**Your assignment:**
All that should come back is the lines of the data below from the one containing "-2763,15 +2763,15 @@" to the one containing "a1.exponent(act, 1, 1)", inclusive, exactly as they stand.

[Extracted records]
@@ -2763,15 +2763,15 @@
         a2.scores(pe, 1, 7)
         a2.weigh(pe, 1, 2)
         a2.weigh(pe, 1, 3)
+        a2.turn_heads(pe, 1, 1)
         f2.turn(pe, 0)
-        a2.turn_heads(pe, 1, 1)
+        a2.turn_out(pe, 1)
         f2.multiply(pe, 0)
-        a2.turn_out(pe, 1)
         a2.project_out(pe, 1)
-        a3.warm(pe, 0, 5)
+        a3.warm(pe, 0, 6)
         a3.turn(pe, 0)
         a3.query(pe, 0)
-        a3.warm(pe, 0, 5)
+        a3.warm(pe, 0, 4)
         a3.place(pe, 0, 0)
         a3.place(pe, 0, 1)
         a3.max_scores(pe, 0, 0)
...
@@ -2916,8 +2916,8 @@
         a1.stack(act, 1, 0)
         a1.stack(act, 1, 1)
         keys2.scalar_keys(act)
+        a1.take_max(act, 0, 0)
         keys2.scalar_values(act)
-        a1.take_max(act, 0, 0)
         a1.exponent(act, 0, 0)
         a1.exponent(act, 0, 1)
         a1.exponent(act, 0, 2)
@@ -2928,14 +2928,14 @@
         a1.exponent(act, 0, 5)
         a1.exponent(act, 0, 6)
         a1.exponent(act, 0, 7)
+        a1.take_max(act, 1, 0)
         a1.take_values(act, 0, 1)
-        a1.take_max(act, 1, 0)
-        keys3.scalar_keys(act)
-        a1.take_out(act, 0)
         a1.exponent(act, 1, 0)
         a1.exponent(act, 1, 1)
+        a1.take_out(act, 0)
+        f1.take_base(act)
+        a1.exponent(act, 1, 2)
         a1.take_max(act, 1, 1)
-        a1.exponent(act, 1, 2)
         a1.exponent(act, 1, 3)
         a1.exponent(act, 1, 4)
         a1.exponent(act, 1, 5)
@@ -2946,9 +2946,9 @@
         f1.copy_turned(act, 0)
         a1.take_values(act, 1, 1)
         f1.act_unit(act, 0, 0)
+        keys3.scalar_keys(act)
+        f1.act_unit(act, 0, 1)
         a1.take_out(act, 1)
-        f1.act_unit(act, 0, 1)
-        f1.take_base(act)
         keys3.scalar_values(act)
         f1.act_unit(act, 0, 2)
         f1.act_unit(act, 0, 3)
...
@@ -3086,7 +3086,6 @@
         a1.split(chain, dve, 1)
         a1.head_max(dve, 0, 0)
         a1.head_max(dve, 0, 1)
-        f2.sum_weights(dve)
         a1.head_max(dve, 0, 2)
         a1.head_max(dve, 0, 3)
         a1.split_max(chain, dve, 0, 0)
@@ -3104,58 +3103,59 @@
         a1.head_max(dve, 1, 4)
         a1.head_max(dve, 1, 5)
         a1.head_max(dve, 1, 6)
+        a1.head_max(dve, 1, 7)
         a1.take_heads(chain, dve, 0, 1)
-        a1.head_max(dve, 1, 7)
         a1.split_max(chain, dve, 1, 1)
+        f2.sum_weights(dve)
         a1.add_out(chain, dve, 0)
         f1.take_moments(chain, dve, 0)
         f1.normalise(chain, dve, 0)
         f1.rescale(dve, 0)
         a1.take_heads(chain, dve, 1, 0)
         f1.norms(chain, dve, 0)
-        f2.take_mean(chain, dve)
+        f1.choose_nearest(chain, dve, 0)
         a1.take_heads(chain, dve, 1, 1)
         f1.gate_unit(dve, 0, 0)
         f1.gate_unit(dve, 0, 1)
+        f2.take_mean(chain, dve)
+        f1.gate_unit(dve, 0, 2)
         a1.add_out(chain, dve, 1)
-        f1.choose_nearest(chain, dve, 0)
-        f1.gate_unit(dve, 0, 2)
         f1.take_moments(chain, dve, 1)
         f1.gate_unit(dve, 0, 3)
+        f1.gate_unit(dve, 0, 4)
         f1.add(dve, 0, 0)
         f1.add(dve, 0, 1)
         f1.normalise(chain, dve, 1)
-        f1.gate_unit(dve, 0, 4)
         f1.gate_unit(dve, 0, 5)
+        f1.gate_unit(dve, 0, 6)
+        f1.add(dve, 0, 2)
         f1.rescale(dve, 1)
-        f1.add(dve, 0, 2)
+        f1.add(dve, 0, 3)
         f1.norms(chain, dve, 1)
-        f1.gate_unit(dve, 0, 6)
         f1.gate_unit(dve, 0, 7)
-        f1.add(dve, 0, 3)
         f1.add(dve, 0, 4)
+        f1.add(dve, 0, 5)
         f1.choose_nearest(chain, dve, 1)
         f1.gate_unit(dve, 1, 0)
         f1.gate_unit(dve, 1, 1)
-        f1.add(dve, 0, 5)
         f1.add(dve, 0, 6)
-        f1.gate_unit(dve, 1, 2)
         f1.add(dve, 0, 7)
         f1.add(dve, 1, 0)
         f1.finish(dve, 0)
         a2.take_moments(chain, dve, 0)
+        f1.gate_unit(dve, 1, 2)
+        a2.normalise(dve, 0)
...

---

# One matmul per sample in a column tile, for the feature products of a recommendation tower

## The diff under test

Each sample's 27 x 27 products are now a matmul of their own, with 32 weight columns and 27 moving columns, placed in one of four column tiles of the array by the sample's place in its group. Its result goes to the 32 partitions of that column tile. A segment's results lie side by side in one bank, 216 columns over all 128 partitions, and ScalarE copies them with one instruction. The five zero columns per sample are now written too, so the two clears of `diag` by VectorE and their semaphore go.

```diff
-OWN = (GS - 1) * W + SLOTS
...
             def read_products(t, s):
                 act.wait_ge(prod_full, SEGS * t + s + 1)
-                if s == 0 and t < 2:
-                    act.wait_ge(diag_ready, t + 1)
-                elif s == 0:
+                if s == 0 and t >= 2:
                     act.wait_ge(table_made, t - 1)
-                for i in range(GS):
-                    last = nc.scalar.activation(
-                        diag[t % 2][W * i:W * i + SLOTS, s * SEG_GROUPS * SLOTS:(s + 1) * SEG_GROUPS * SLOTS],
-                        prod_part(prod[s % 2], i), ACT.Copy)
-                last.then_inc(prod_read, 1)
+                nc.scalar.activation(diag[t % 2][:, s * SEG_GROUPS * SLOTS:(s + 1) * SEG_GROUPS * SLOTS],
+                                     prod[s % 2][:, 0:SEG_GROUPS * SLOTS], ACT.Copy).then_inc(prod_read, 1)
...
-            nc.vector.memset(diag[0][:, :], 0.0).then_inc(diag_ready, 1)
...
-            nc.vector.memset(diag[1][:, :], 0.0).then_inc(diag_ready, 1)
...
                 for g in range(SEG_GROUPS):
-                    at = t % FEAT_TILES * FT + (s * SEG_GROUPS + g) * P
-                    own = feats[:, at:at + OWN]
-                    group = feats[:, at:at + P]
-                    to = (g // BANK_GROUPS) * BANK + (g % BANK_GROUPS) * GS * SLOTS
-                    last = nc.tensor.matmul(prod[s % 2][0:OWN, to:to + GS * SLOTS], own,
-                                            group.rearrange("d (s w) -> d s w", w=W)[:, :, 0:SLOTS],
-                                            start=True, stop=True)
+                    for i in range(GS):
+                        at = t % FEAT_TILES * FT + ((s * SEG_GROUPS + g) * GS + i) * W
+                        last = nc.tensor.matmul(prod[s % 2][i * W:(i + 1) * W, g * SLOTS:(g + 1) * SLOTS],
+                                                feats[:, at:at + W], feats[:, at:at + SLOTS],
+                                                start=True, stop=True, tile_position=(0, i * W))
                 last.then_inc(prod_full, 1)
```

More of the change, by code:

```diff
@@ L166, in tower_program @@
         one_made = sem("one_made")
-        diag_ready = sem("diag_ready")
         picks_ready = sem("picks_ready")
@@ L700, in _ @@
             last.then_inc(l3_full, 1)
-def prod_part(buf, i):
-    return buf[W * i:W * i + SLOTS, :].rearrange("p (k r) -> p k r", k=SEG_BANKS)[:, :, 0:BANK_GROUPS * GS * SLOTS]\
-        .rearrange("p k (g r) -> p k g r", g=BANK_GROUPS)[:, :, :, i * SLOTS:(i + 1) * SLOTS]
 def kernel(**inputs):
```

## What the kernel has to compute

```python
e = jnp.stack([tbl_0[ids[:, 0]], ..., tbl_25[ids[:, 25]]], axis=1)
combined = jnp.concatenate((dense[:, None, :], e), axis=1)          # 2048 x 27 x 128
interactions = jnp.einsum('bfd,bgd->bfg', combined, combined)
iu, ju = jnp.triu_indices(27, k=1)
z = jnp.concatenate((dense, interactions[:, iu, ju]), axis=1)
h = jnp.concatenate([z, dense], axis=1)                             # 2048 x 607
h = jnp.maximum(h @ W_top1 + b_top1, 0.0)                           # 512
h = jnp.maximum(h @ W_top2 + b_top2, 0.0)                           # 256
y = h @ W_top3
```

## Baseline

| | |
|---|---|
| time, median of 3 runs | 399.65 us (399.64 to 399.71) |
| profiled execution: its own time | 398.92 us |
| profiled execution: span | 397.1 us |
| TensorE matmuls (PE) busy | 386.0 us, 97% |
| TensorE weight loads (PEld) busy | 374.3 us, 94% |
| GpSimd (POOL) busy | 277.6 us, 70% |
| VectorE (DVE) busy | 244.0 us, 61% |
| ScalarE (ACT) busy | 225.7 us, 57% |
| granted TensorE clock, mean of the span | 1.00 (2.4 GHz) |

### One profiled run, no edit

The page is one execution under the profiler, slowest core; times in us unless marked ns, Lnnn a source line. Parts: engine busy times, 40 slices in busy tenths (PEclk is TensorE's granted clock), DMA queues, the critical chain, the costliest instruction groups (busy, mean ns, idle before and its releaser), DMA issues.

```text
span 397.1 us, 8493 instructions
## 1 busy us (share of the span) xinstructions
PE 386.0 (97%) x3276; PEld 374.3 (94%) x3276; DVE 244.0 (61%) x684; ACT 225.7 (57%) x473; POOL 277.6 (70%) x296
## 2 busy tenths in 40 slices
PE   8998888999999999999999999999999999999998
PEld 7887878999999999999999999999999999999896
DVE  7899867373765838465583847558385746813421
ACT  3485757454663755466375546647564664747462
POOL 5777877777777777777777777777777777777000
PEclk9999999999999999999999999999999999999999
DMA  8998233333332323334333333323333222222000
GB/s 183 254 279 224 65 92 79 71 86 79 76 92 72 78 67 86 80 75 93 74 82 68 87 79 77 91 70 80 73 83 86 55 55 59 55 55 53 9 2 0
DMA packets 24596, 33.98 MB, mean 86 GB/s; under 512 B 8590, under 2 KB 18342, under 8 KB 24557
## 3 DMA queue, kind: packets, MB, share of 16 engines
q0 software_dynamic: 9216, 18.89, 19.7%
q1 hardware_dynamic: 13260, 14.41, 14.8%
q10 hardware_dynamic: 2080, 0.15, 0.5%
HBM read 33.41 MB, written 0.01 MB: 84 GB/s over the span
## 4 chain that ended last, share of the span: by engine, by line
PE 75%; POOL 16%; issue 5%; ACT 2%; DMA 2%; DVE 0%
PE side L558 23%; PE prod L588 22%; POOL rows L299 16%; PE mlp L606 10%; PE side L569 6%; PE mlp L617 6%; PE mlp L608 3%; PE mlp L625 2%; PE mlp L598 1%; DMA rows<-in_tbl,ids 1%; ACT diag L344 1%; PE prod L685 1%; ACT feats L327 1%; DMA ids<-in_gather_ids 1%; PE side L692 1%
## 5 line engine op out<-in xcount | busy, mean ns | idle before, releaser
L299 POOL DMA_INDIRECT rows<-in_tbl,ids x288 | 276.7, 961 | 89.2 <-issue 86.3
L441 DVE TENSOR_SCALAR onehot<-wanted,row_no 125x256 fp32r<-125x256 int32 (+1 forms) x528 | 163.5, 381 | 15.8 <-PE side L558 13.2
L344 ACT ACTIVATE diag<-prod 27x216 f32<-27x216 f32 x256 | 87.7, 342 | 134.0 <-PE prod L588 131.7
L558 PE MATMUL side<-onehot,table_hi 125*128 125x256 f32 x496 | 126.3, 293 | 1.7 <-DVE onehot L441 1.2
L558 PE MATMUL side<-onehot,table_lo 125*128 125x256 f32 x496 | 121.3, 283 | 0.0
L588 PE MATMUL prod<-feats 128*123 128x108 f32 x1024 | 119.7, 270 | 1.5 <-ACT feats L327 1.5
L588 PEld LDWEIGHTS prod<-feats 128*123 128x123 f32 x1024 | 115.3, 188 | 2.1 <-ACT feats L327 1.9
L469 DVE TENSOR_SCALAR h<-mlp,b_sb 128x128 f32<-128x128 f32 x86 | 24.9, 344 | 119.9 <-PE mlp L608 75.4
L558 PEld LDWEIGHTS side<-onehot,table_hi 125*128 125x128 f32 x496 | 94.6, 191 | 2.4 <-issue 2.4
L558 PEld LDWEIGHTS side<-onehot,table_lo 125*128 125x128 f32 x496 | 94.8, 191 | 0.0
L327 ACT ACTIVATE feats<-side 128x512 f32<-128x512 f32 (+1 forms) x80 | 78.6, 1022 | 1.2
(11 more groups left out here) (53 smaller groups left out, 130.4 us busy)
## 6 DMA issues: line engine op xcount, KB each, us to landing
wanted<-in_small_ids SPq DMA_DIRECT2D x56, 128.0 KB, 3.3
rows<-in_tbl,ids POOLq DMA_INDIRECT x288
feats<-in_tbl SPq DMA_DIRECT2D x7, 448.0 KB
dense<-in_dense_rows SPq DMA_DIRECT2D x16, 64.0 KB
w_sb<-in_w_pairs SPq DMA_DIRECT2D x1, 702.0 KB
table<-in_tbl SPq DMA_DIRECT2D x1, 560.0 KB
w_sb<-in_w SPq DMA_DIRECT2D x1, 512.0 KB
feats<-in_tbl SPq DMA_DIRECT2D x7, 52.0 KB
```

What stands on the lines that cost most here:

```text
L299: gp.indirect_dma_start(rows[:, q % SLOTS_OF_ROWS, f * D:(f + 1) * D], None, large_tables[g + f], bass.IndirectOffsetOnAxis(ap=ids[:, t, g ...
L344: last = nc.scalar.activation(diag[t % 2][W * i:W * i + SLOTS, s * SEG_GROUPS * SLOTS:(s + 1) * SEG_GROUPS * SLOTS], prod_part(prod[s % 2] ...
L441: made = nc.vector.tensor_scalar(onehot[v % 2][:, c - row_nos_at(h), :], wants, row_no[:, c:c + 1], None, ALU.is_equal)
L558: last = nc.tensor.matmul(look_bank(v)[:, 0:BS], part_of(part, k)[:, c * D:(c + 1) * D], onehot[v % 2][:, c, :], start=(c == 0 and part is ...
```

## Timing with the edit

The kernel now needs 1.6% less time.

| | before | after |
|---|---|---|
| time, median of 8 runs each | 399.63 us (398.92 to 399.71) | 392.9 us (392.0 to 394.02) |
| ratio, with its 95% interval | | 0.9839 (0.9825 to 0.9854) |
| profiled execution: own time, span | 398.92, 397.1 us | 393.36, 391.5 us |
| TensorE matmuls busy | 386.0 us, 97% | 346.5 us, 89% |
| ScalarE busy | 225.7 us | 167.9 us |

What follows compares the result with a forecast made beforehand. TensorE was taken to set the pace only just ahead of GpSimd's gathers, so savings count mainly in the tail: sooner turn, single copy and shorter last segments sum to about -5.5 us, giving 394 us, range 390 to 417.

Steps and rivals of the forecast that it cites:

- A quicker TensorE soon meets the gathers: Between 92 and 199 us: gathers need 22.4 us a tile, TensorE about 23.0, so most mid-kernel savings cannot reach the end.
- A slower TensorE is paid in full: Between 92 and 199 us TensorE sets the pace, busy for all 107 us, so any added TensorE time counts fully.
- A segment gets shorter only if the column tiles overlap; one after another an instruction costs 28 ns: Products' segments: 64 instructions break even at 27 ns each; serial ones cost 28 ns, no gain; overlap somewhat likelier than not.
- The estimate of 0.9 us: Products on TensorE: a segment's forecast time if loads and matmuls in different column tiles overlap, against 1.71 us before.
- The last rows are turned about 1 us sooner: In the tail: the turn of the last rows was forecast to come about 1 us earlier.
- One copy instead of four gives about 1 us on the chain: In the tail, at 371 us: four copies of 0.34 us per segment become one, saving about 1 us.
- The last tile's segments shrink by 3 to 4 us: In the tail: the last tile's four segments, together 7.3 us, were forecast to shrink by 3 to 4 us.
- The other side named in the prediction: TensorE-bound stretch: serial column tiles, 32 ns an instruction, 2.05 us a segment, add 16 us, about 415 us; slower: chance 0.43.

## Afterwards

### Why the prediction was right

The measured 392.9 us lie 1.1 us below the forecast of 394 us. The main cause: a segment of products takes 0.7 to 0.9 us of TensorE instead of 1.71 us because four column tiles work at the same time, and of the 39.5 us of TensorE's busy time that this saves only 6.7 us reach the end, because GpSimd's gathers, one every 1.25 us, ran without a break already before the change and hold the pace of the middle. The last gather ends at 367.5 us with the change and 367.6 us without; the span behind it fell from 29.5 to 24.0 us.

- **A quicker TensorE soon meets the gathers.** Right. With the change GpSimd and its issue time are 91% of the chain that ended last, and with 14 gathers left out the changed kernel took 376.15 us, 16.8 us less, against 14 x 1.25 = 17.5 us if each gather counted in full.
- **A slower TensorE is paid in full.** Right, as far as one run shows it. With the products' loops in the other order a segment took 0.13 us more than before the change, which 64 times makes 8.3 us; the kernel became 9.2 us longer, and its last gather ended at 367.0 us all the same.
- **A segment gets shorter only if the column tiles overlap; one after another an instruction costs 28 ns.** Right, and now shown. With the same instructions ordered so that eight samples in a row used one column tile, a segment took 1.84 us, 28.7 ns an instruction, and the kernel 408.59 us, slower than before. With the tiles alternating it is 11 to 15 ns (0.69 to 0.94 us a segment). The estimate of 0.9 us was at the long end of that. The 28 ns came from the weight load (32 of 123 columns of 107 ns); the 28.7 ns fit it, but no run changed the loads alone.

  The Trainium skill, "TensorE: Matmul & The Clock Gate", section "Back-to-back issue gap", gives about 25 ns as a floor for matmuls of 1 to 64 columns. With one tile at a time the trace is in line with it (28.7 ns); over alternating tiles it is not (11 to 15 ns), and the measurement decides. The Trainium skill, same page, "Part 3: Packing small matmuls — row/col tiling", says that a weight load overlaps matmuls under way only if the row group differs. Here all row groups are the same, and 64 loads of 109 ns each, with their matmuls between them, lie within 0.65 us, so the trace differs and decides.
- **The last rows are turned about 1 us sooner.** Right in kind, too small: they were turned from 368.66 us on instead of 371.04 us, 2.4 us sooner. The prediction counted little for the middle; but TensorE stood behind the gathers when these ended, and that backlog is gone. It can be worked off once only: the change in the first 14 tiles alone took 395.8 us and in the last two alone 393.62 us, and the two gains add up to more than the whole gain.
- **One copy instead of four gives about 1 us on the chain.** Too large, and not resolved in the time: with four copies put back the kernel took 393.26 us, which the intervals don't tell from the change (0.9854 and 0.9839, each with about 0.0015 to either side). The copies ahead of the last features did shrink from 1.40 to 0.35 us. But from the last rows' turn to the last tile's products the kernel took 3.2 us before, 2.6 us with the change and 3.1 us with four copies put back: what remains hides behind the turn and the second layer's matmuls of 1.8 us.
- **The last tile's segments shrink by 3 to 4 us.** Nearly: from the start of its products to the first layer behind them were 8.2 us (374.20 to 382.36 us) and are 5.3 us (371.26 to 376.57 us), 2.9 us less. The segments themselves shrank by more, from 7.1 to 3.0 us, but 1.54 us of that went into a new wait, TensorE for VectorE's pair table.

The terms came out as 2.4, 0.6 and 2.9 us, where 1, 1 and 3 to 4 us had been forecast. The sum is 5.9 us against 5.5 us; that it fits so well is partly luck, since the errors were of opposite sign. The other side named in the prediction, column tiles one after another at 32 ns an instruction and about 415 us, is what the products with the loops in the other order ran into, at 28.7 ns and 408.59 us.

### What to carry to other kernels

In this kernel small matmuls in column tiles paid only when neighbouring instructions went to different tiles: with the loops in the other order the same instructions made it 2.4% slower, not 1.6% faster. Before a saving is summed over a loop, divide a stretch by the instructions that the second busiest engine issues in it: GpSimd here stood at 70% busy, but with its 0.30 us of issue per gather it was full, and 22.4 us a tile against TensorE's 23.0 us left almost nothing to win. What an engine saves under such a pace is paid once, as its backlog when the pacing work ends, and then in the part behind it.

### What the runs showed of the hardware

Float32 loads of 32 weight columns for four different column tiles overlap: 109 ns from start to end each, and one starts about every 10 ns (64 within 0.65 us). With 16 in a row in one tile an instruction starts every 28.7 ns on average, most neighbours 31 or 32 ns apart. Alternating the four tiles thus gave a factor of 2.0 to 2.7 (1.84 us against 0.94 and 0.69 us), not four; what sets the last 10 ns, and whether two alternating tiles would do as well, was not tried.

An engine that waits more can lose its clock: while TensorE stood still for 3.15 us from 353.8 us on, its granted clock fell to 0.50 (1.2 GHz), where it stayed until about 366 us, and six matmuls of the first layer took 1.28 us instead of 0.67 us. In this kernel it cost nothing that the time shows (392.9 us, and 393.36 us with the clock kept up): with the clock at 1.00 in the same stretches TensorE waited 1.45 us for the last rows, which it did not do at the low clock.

**Answer area:**
@@ -2763,15 +2763,15 @@
         a2.scores(pe, 1, 7)
         a2.weigh(pe, 1, 2)
         a2.weigh(pe, 1, 3)
+        a2.turn_heads(pe, 1, 1)
         f2.turn(pe, 0)
-        a2.turn_heads(pe, 1, 1)
+        a2.turn_out(pe, 1)
         f2.multiply(pe, 0)
-        a2.turn_out(pe, 1)
         a2.project_out(pe, 1)
-        a3.warm(pe, 0, 5)
+        a3.warm(pe, 0, 6)
         a3.turn(pe, 0)
         a3.query(pe, 0)
-        a3.warm(pe, 0, 5)
+        a3.warm(pe, 0, 4)
         a3.place(pe, 0, 0)
         a3.place(pe, 0, 1)
         a3.max_scores(pe, 0, 0)
...
@@ -2916,8 +2916,8 @@
         a1.stack(act, 1, 0)
         a1.stack(act, 1, 1)
         keys2.scalar_keys(act)
+        a1.take_max(act, 0, 0)
         keys2.scalar_values(act)
-        a1.take_max(act, 0, 0)
         a1.exponent(act, 0, 0)
         a1.exponent(act, 0, 1)
         a1.exponent(act, 0, 2)
@@ -2928,14 +2928,14 @@
         a1.exponent(act, 0, 5)
         a1.exponent(act, 0, 6)
         a1.exponent(act, 0, 7)
+        a1.take_max(act, 1, 0)
         a1.take_values(act, 0, 1)
-        a1.take_max(act, 1, 0)
-        keys3.scalar_keys(act)
-        a1.take_out(act, 0)
         a1.exponent(act, 1, 0)
         a1.exponent(act, 1, 1)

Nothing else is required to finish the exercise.